“It is corruption!” cried the baron, who had no idea who Victoria was, and a very slim notion of what Mr. Crewe was talking about.

“Corruption!” said Mr. Crewe. “What can you expect when a railroad owns a State? The other day in Britain, where they elect fourteen delegates, the editor of a weekly newspaper printed false ballots with two of my men at the top and one at the bottom, and eleven railroad men in the middle. Fortunately some person with sense discovered the fraud before it was too late.”

“You don't tell me!” said the baron.

“And every State and federal office-holder has been distributing passes for the last three weeks.”

“Pass?” repeated the baron. “You mean they fight with the fist—so? To distribute a pass—so,” and the baron struck out at an imaginary enemy. “It is the American language. I have read it in the prize-fight. I am told to read the prize-fight and the base-ball game.”

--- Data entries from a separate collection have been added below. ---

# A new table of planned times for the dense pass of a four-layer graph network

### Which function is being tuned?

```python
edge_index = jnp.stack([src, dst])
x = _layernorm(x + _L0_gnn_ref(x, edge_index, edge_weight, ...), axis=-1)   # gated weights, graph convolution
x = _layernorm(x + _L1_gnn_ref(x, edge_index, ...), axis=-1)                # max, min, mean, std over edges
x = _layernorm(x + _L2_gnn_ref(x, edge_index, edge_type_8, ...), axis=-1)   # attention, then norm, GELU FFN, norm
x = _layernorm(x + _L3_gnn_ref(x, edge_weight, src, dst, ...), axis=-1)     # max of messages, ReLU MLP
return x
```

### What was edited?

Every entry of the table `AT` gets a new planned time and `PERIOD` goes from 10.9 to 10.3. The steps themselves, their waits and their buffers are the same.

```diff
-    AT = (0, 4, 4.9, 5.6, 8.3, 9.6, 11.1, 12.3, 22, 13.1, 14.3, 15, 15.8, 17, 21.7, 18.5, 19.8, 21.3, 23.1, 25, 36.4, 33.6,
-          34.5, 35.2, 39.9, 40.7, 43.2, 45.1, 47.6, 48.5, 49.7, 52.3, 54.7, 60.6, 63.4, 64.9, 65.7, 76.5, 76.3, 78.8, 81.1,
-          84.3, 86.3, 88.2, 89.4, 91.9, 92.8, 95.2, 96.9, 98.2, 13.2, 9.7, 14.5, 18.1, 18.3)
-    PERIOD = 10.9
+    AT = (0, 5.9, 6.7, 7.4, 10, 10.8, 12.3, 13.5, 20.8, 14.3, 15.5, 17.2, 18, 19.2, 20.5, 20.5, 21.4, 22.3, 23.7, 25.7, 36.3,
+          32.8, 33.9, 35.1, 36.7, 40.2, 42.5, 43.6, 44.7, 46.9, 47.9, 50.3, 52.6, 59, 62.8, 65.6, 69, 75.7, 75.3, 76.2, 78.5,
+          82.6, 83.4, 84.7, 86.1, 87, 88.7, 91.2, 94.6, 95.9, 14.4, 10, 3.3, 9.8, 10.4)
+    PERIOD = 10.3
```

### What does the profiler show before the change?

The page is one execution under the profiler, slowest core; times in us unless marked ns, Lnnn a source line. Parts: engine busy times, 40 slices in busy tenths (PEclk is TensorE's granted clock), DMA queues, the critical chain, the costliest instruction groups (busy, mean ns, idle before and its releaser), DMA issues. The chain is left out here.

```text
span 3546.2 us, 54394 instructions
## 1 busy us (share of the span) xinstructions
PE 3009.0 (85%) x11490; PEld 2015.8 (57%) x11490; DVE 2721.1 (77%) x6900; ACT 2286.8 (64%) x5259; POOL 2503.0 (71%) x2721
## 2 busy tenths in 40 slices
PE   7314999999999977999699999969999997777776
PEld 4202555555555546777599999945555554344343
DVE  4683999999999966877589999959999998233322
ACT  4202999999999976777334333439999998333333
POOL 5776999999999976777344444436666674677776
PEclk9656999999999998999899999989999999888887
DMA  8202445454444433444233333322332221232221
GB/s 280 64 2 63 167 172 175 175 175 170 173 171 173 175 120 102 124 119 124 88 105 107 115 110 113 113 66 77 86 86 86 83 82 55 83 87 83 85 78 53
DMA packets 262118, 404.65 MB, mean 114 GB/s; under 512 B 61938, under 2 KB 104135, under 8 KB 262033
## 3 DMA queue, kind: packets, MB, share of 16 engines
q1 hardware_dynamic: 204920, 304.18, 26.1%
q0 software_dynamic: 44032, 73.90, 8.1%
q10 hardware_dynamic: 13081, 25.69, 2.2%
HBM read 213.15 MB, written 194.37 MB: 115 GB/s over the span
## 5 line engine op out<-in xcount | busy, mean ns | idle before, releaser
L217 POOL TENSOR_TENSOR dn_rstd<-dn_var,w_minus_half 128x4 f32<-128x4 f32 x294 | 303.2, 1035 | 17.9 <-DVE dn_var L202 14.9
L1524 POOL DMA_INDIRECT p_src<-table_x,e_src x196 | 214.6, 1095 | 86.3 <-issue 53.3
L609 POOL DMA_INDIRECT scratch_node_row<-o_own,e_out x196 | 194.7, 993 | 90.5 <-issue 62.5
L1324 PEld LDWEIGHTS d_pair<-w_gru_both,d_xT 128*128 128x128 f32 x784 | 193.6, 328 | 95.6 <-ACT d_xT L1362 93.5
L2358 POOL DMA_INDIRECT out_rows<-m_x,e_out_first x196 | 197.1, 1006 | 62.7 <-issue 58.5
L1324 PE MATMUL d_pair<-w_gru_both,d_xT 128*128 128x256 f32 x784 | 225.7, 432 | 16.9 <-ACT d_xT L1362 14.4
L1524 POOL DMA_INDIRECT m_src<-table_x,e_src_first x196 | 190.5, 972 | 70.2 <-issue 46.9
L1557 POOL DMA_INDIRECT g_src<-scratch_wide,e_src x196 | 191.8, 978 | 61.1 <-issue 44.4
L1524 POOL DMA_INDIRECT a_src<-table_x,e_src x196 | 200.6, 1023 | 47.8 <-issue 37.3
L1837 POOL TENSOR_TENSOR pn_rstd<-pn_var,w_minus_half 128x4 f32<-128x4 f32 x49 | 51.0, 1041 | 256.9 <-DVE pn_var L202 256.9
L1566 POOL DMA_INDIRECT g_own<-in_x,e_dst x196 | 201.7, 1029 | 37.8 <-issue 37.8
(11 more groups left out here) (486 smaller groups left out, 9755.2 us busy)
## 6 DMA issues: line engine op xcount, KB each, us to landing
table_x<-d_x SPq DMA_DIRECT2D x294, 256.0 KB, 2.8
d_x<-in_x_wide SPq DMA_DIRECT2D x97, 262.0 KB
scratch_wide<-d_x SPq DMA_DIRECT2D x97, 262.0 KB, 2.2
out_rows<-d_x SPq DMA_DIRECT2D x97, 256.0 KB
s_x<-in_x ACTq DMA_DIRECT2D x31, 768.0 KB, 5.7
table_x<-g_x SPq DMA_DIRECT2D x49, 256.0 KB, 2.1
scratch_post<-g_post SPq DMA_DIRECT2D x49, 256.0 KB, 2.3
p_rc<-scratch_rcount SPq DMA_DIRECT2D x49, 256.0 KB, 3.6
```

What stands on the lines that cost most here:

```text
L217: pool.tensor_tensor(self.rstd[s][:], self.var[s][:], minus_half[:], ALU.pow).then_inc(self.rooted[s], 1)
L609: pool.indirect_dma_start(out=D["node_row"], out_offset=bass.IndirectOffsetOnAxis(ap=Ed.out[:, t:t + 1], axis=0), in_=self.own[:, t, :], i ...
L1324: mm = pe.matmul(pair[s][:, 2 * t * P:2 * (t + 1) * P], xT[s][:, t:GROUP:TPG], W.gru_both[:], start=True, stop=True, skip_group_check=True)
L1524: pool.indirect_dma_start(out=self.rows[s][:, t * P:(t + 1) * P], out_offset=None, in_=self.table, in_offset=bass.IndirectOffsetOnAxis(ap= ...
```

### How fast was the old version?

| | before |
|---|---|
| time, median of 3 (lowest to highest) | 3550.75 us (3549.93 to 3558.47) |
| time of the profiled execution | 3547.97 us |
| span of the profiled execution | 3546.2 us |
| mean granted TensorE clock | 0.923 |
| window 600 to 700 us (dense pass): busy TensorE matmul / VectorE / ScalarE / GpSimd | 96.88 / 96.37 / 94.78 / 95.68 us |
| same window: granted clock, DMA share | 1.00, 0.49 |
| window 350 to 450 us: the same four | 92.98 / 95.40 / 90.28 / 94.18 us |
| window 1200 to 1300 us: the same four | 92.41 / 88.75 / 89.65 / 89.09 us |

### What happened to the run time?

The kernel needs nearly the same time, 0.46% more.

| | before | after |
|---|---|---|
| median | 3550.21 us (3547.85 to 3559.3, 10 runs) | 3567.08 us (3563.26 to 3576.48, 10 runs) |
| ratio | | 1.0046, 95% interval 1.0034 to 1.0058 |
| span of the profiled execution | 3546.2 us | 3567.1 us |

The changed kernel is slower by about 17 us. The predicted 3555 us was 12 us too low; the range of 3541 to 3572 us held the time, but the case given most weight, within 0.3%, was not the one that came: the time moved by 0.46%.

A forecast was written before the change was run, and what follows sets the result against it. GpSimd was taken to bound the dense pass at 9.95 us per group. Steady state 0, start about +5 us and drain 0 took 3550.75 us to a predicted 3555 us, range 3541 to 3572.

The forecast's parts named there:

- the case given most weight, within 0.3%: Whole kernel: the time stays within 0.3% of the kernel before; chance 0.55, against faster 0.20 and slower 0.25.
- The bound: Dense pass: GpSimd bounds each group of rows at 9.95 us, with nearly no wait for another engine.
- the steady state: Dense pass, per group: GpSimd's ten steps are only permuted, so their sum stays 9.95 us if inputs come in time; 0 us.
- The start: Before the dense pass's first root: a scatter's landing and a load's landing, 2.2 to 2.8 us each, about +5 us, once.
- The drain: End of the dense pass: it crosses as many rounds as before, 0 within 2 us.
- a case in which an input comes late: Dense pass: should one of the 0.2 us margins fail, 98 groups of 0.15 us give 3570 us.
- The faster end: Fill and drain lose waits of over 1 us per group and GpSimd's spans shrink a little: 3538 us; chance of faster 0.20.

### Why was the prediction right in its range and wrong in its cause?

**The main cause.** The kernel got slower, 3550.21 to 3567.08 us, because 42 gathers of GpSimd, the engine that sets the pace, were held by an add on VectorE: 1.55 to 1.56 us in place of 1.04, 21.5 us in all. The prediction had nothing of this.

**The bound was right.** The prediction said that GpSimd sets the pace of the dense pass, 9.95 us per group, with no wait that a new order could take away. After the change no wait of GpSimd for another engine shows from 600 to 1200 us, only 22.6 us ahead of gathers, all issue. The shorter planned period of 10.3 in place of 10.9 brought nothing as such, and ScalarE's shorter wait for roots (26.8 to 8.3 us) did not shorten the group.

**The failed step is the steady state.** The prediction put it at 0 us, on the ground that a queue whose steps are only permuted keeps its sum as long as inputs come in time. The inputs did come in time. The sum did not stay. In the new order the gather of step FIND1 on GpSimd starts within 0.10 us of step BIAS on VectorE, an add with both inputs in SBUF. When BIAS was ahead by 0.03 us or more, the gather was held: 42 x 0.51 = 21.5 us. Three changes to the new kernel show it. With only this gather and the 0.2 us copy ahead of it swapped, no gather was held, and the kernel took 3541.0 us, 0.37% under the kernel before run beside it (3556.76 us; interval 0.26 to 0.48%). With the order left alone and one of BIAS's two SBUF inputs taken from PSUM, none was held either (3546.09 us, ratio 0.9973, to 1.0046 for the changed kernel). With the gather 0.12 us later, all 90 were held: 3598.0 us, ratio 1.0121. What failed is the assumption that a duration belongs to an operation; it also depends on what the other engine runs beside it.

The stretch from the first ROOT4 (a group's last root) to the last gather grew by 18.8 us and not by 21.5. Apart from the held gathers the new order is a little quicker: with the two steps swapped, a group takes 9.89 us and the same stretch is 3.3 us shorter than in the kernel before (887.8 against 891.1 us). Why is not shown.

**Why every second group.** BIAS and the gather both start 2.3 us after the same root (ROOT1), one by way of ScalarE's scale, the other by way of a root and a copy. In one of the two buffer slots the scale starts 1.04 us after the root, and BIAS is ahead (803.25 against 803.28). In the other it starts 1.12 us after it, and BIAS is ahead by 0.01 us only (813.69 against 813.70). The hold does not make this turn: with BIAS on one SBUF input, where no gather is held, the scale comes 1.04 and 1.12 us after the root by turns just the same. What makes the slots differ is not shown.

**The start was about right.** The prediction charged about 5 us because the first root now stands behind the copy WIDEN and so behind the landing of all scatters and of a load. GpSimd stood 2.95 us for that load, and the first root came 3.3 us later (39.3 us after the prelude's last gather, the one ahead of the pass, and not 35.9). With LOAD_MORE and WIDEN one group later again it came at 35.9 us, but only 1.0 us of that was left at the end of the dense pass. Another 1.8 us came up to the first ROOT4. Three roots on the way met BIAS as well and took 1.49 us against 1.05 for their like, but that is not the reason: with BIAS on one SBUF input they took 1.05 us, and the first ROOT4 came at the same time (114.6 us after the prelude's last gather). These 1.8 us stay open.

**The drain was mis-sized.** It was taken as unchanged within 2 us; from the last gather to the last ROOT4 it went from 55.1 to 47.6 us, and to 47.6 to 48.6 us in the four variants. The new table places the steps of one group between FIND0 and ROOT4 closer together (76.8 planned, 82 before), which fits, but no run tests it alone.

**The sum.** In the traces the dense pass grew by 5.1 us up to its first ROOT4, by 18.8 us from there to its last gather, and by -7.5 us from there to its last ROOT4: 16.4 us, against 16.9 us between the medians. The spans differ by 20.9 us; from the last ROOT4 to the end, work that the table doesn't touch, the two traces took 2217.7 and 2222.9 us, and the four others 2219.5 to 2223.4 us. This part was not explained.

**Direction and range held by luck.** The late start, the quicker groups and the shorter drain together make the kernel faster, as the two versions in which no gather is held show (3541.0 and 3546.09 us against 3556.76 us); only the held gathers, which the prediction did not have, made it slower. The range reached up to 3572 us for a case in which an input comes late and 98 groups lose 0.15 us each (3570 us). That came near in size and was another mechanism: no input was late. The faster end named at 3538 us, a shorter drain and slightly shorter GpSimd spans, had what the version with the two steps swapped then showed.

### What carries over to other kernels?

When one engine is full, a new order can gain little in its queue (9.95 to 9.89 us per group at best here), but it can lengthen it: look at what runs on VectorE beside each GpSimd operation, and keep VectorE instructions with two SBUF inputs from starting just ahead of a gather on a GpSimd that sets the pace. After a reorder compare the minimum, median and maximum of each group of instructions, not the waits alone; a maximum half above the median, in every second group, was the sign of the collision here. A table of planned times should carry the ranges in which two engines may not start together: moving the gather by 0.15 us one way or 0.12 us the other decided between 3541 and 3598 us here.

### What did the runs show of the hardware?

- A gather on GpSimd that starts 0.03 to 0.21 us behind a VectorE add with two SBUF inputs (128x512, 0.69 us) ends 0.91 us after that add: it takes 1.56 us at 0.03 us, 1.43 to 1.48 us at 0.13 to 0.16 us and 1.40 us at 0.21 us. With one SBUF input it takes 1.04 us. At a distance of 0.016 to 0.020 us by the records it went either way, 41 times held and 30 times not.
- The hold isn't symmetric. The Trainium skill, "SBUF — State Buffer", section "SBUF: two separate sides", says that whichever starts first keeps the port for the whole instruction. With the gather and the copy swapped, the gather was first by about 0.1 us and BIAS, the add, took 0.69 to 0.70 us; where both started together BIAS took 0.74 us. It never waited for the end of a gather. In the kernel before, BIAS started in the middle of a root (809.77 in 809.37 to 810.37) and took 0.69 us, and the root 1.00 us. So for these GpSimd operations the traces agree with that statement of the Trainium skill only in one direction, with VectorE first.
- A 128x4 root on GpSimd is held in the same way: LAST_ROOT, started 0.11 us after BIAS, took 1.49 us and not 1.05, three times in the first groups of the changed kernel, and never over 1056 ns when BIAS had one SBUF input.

Mr. Crewe thought it obviously useless to continue this conversation.

“The railroad,” said the baron, “he is the modern Machiavelli.”

“I say,” Mr. Rangely, the Englishman, remarked to Victoria, “this is a bit rough on you, you know.”

“Oh, I'm used to it,” she laughed.

“Mr. Crewe,” said Mrs. Pomfret, to the table at large, “deserves tremendous credit for the fight he has made, almost single-handed. Our greatest need in this country is what you have in England, Mr. Rangely,—gentlemen in politics. Our country gentlemen, like Mr. Crewe, are now going to assume their proper duties and responsibilities.” She laid her napkin on the table and glanced at Alice as she continued: “Humphrey, I shall have to appoint you, as usual, the man of the house. Will you take the gentlemen into the library?”